There is something extraordinary about D’Agata’s statement that unlike the formerly peaceful Ukraine – and note that he has forgotten that Ukraine was the site of a war in 2014 – Iraq and Afghanistan have “seen conflict raging for decades”; he, like the others, seems to have forgotten that the decades of war began with the US/NATO invasion of Afghanistan (itself preceded by the Soviet invasion), followed by an occupation which ended only in 2021. The Iraq War began in 2003 with an immensely destructive aerial bombardment of Baghdad by US forces. Moreover, these invasions, whose victims remain uncounted as a matter of policy, were undertaken on pretexts just as false as Putin’s justifications for the invasion of the Ukraine. From the invasion of Iraq alone came a chain of consequences that led from one disaster to another, for which the US takes no responsibility, and resulted in millions of refugees fleeing the region. The governments and, to a great extent, residents of the NATO countries moved immediately to provide food and shelter for the Ukrainian refugees, and no one demanded a cost/benefit analysis of this aid. Just as immediately, these same countries moved to keep the refugees from US and NATO wars from entering Europe just a few years earlier.
It should be clear now that justifying the exclusion of refugees from Iraq, Afghanistan, and Syria on economic grounds was little more than a rationalization for less palatable motives. These were initially expressed only in whispers, but soon emerged as state policies, echoed by a legion of media experts: was it not “obvious” that refugees so foreign to the culture of West would be better off among “their own,” that is, in nations like Jordan, Lebanon, Turkey and Iran. The West had offered them the opportunity to embrace the secular universalism of which it was so proud, under the assumption that refugees from “the Muslim world” desired nothing more than to be relieved of the burden of their culture and religion. When it became obvious that these refugees had no intention of divesting themselves of their diverse customs and traditions, they were declared inassimilable. As the German right-wing political party Alternative für Deutschland (AfD) put it in their program, “Islam does not belong to (or in) Germany [Der Islam gehört nicht zu Deutschland].” In France, secular universalism, a universalism that demands the exclusion of any visible expression of religion, amounts to a respectable form of racism, a particularism whose defining feature is its commitment to universal values.

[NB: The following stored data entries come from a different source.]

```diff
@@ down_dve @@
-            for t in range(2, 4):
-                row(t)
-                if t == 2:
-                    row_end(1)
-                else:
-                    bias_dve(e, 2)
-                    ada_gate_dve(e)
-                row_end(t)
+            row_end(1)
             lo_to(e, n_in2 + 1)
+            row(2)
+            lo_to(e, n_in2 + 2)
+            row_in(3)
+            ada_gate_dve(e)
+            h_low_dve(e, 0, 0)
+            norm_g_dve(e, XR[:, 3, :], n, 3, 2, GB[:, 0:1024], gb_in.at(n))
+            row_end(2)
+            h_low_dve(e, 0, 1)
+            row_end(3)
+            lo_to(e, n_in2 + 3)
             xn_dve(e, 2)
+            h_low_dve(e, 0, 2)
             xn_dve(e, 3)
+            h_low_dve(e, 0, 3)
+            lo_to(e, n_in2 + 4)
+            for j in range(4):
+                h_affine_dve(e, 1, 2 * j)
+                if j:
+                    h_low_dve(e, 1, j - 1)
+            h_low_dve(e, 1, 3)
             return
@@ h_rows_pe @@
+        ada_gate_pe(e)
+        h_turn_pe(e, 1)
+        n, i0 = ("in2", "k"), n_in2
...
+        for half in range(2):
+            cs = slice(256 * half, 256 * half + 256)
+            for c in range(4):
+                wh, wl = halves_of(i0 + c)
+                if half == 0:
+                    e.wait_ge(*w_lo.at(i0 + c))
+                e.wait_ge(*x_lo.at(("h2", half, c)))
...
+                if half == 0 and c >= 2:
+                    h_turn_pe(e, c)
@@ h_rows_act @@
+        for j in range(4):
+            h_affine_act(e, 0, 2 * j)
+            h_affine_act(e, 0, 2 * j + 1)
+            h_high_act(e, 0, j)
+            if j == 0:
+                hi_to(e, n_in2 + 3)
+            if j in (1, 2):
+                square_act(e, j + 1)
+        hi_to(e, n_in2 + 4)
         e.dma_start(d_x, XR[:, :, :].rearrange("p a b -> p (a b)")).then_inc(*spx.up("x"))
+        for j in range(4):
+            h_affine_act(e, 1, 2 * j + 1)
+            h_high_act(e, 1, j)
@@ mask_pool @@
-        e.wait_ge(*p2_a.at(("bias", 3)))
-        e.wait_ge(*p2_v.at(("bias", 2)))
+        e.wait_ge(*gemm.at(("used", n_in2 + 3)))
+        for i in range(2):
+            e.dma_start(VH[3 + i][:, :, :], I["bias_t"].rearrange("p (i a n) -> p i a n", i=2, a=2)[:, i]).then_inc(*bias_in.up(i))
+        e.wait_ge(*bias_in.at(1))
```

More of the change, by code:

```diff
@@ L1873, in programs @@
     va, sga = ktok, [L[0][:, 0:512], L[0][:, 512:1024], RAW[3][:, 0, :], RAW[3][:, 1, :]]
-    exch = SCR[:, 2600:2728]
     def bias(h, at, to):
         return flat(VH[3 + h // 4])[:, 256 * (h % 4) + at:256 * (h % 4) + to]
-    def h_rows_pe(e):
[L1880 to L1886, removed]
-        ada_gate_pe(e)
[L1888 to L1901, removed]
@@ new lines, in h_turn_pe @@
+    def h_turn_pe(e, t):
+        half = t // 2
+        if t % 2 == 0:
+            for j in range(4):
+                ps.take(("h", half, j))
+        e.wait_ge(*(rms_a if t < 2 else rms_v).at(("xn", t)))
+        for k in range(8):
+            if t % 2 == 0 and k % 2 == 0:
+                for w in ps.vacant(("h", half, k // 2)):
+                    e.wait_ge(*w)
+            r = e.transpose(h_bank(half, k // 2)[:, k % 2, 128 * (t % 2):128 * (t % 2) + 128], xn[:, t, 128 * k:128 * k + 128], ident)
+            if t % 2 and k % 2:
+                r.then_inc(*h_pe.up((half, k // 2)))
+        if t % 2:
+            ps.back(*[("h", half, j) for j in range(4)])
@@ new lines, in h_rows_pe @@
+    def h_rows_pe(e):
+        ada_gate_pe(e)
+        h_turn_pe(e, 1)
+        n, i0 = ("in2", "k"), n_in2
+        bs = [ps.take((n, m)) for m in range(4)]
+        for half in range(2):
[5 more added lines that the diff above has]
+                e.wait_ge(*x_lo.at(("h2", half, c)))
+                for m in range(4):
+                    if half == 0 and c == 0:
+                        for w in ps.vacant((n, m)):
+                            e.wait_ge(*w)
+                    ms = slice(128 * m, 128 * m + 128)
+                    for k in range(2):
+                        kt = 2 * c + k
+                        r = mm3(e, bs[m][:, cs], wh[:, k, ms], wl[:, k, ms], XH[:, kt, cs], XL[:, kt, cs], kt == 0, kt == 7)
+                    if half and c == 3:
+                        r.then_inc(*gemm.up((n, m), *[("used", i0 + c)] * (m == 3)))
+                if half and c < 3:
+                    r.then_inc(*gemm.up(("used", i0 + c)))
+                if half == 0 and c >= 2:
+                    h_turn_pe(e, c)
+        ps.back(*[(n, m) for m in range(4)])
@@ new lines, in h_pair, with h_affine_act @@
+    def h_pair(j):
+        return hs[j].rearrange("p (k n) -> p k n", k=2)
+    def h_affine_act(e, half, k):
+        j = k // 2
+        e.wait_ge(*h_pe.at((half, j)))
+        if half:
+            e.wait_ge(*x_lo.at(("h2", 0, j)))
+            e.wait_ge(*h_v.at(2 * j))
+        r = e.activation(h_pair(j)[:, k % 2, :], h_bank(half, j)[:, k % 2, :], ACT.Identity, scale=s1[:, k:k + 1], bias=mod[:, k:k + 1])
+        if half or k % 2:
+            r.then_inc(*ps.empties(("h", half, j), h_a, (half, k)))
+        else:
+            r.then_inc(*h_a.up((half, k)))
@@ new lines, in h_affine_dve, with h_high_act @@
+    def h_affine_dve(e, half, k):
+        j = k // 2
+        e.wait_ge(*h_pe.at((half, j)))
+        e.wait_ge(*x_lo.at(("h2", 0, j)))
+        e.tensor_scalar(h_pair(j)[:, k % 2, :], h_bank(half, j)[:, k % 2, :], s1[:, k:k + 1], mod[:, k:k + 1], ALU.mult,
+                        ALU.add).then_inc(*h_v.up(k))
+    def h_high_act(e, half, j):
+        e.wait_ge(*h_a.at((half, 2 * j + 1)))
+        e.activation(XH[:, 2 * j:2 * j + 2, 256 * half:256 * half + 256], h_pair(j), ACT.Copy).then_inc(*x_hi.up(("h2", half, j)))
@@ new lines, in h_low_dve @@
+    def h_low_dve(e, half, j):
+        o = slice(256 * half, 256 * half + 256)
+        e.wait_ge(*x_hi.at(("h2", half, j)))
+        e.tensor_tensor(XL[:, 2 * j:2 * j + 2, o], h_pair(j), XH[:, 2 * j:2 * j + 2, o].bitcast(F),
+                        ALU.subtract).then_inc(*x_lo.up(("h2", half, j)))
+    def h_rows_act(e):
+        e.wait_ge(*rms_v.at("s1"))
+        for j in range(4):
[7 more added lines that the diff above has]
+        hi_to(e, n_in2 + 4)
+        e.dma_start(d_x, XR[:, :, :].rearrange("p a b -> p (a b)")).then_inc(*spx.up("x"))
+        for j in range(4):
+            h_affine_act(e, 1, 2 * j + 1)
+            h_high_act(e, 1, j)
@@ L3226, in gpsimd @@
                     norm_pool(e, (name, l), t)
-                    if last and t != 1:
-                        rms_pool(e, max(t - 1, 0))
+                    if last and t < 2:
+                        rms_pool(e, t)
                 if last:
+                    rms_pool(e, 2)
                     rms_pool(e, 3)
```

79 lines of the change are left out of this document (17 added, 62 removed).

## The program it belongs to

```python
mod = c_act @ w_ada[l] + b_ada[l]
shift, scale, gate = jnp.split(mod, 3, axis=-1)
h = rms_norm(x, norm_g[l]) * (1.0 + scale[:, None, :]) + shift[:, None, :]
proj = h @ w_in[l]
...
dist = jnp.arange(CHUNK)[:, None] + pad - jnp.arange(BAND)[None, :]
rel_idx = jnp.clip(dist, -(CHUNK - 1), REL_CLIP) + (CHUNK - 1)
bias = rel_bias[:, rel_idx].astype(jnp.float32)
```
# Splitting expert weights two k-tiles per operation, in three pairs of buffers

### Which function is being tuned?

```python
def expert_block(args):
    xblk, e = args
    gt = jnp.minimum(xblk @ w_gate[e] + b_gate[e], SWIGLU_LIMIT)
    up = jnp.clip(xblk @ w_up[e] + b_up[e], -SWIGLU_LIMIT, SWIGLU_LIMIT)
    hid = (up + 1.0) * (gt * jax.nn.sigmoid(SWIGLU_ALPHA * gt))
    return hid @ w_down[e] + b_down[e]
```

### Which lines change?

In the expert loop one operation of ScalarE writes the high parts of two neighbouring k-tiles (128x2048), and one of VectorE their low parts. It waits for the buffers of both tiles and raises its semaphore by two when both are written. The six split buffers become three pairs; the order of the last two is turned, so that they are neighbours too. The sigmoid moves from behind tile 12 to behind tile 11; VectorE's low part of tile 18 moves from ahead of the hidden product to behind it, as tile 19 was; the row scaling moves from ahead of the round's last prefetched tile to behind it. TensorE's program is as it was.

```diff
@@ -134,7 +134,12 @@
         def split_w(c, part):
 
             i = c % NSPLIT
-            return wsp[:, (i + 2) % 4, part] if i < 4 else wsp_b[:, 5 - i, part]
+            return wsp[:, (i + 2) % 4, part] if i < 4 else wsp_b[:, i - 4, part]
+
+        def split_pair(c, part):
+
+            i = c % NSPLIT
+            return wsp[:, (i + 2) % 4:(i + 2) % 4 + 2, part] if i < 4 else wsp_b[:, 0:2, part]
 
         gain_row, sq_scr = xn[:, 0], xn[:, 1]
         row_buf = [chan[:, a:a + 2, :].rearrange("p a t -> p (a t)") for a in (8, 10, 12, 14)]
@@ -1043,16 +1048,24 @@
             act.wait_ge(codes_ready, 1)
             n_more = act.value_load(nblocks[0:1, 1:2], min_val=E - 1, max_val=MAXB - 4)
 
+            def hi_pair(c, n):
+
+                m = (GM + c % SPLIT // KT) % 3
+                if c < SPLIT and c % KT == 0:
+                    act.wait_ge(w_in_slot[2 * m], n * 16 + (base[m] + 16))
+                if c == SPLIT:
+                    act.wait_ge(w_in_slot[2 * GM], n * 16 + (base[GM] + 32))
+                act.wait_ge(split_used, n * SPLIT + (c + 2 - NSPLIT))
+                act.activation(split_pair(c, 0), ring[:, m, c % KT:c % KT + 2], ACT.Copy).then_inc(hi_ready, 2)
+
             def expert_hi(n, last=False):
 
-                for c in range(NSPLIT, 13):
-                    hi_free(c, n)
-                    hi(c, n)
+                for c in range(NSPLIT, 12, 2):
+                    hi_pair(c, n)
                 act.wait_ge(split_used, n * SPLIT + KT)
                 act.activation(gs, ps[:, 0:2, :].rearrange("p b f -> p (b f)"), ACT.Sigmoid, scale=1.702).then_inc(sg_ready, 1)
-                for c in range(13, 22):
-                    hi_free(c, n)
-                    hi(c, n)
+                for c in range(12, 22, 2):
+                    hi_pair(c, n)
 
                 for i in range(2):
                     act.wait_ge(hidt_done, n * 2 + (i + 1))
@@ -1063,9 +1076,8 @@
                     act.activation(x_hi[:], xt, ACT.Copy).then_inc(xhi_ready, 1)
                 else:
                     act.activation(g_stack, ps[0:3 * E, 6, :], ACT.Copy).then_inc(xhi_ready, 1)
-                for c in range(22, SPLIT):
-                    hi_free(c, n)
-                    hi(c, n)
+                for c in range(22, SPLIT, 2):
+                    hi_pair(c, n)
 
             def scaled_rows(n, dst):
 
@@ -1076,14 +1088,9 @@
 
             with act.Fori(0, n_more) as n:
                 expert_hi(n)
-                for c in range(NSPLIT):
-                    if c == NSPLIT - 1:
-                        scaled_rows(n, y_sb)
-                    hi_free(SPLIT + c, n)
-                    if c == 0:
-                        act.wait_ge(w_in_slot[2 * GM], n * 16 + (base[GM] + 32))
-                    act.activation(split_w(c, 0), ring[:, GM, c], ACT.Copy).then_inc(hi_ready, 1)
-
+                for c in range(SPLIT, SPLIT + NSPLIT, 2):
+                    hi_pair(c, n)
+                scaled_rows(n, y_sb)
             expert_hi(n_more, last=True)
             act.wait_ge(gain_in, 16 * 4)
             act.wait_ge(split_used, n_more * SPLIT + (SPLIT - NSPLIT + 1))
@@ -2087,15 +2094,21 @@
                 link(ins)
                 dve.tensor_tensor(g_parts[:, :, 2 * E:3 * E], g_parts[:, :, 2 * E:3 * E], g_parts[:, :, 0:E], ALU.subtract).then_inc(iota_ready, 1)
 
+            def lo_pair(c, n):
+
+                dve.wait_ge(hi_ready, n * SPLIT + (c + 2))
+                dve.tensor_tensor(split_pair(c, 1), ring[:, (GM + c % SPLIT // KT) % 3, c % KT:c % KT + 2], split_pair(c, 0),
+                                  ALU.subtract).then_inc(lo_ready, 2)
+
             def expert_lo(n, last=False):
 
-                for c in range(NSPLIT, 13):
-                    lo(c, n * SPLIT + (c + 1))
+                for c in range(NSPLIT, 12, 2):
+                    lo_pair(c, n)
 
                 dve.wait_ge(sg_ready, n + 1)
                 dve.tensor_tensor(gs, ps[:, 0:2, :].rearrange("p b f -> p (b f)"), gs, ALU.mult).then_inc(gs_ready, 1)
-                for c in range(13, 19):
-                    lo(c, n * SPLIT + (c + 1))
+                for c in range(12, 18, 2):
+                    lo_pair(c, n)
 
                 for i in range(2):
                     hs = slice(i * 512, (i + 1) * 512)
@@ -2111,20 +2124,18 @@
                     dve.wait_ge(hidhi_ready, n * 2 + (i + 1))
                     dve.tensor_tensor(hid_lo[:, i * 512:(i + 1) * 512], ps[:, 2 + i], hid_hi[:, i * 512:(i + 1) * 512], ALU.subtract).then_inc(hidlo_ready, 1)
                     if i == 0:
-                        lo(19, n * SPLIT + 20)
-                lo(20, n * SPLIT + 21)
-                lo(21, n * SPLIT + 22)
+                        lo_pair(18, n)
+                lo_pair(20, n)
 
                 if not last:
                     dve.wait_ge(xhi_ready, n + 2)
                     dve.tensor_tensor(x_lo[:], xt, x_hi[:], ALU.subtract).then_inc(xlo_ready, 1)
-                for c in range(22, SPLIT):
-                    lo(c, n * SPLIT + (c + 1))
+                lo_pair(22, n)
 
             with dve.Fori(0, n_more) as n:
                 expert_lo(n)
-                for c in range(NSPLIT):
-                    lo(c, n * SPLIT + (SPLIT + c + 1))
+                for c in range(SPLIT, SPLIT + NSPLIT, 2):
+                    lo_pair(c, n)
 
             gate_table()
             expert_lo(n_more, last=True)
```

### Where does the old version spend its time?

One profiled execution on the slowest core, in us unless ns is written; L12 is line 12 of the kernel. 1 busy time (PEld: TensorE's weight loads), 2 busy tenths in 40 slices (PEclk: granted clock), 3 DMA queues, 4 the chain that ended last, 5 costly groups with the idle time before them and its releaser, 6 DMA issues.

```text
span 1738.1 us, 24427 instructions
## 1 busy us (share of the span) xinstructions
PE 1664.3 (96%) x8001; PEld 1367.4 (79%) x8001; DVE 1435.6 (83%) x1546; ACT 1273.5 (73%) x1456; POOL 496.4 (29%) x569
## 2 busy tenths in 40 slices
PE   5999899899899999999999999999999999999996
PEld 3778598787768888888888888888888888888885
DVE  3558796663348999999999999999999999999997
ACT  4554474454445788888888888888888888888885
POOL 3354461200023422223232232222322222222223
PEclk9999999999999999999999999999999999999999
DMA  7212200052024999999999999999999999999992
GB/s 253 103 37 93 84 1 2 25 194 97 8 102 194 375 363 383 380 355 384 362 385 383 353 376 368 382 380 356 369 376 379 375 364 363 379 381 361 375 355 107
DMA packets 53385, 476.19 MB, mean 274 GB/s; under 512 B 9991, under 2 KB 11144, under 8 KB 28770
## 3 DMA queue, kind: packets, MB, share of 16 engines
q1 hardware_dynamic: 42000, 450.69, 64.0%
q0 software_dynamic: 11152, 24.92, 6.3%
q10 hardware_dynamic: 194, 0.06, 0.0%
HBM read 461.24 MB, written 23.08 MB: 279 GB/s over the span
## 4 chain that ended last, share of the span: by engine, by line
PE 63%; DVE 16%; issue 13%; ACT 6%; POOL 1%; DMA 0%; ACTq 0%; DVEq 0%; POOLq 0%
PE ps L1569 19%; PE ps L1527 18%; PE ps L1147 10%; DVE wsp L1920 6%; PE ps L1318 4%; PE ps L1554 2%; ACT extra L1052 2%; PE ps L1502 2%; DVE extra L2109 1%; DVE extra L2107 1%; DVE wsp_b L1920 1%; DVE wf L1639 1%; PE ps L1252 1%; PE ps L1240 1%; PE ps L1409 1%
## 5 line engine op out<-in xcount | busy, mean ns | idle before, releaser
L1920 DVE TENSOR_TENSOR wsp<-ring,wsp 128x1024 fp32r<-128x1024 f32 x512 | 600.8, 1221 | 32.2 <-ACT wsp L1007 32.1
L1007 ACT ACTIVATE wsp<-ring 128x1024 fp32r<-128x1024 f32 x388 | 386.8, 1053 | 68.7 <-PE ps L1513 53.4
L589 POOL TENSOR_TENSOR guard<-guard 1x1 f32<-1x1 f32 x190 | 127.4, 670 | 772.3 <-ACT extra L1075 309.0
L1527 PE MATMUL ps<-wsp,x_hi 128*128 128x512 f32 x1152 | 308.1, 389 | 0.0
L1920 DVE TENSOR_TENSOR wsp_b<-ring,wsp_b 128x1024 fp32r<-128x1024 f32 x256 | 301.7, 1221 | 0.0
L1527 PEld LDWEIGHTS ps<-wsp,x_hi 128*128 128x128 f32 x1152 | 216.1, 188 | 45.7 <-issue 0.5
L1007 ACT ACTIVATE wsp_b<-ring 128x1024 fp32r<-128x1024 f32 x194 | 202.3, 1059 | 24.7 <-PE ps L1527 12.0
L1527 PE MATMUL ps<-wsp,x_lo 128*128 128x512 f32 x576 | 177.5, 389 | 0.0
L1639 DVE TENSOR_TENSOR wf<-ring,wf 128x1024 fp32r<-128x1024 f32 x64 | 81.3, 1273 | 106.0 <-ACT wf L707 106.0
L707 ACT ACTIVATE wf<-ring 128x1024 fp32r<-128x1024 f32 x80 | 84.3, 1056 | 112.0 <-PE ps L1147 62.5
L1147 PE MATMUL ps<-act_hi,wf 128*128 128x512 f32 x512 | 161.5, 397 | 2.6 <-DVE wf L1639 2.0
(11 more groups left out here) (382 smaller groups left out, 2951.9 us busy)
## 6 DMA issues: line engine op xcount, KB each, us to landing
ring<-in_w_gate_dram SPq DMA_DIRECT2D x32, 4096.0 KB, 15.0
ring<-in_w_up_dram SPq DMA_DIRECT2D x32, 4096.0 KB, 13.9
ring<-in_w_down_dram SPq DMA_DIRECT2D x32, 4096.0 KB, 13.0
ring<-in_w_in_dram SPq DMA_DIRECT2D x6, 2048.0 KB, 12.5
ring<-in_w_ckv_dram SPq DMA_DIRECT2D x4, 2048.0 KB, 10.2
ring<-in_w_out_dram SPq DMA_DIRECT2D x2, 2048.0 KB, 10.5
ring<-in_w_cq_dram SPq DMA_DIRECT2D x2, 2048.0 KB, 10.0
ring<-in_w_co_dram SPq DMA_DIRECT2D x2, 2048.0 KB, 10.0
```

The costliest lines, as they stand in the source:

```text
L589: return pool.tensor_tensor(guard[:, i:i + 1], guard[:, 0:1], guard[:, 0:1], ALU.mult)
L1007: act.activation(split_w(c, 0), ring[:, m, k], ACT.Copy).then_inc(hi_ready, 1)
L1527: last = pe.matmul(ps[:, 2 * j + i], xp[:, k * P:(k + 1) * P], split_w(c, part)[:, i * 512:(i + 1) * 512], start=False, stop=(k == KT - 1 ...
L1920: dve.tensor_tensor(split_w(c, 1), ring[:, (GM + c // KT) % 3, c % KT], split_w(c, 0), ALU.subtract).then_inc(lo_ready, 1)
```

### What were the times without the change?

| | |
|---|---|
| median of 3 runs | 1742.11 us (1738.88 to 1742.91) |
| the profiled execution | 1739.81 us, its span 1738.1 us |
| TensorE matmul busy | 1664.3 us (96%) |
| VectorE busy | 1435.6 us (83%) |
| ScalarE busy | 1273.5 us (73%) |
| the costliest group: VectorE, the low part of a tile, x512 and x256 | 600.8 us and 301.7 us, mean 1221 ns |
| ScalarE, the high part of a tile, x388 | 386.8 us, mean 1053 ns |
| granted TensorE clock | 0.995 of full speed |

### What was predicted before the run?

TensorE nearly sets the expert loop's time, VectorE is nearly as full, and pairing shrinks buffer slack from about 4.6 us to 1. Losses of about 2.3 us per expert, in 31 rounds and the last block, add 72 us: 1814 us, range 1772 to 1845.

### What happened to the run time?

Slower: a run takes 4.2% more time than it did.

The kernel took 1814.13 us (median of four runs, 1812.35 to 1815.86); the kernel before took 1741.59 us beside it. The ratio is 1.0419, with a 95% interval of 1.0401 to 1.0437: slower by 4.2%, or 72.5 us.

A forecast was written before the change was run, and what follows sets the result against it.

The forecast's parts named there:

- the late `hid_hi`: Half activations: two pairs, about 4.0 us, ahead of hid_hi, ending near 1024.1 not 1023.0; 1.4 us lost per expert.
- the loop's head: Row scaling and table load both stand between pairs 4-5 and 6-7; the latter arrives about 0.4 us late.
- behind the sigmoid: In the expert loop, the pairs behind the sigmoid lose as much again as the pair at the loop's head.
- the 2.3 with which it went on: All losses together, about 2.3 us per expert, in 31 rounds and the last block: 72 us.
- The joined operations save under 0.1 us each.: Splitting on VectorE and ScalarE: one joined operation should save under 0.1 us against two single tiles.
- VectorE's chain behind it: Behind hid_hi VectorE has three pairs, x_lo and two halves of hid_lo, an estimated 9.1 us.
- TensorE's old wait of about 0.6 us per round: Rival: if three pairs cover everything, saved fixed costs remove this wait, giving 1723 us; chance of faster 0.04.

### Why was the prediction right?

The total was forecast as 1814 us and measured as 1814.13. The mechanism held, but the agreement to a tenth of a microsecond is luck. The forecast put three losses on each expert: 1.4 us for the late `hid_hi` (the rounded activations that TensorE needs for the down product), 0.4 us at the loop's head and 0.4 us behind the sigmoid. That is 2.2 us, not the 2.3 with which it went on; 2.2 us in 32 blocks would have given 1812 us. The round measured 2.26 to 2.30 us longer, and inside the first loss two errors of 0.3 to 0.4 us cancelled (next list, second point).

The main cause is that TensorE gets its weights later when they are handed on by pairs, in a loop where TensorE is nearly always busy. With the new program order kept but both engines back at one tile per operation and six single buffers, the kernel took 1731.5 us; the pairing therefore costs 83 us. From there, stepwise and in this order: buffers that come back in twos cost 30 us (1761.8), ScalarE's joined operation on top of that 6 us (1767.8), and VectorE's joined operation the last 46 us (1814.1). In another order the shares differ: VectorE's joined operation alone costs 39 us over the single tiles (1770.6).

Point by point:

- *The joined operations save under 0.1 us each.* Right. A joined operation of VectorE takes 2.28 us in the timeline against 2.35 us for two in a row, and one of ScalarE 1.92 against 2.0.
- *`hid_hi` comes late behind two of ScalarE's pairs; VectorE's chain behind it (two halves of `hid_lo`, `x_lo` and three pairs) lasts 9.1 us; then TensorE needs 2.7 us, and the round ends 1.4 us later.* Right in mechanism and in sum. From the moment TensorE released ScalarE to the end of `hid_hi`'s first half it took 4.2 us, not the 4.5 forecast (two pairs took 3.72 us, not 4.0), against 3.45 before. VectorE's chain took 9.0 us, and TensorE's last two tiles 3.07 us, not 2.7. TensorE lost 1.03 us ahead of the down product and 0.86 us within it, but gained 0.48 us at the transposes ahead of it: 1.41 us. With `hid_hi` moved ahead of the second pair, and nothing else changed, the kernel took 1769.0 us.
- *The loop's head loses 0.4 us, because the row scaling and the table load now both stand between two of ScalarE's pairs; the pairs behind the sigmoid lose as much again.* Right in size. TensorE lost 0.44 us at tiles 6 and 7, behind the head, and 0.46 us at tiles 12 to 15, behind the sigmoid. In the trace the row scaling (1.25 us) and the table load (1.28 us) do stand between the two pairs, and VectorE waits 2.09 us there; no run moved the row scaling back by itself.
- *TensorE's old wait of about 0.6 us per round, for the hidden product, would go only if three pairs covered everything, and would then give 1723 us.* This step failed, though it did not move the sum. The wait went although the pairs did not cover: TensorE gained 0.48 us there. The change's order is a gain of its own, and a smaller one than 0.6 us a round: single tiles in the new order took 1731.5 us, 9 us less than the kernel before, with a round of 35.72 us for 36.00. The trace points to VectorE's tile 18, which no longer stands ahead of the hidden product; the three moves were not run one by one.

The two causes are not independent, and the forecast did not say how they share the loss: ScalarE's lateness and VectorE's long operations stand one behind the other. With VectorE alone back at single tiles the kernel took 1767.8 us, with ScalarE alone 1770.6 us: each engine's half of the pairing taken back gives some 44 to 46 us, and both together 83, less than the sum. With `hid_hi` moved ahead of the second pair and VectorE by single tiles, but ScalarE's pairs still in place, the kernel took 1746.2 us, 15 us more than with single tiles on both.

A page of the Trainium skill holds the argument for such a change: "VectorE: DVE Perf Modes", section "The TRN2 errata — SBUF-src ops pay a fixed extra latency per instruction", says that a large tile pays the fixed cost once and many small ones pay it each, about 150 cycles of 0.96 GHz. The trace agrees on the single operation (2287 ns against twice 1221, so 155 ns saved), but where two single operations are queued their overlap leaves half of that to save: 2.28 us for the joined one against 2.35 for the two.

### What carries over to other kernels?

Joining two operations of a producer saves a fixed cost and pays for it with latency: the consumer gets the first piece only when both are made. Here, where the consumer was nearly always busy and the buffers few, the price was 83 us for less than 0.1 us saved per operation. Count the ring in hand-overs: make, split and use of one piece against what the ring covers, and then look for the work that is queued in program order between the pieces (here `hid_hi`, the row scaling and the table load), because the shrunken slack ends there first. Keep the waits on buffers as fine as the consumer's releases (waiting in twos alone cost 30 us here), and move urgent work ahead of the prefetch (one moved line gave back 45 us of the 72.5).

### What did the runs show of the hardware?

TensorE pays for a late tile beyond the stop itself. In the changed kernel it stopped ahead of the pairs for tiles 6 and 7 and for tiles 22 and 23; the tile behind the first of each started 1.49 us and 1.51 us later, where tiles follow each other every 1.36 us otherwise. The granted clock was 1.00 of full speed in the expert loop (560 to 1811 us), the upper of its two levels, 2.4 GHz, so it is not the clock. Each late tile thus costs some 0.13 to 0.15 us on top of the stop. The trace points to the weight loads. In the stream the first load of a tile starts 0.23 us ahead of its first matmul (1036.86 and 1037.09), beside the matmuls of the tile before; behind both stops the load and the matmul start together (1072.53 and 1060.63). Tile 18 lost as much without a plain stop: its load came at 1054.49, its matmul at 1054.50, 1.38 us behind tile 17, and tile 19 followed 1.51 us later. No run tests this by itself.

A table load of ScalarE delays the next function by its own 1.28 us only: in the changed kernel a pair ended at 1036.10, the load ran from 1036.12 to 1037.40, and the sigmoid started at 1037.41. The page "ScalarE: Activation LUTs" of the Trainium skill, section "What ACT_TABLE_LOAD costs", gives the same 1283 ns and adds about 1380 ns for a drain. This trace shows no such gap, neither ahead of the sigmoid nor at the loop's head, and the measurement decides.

Russia’s invasion of Ukraine has thus rendered visible what was hidden in plain sight: the previously invisible dividing line separating refugees into those from Europe and the others, those from the “non-European” states – refugees who are like “us,” with whom “we” Europeans can identify, to whom “we” could imagine living next door. On the other side of the divide are refugees who remain other: Muslims from Syria, Libya, Yemen, Afghanistan, Iraq, and the Maghreb. This dividing line is not merely conceptual; it has a material existence. It is the division between those in Ukraine for whom trains are sent to ensure their safe arrival in Poland, and those in Afghanistan whose only hope is to cling to departing helicopters, or those fleeing Syria who attempt to cross the Mediterranean in crowded rafts and are often never seen again.
It is also the division between legitimate and illegitimate resistance to the invasions that create refugees in the first place. The Ukrainian who throws a Molotov cocktail at a Russian tank is celebrated as a hero, while a Palestinian in Gaza throwing a Molotov cocktail at an Israeli tank or wielding a slingshot against heavily armed Israeli soldiers is denounced as a terrorist. The Left internationally must expose the racism and Islamophobia that underlie these discrepancies and organize to secure the rights of all those fleeing war and destitution to safe haven. This is the moment to begin building or rebuilding the international solidarity that is at the heart of revolutionary socialism in order to eliminate the institutionalized hatred of the other that increasingly divides the international working class.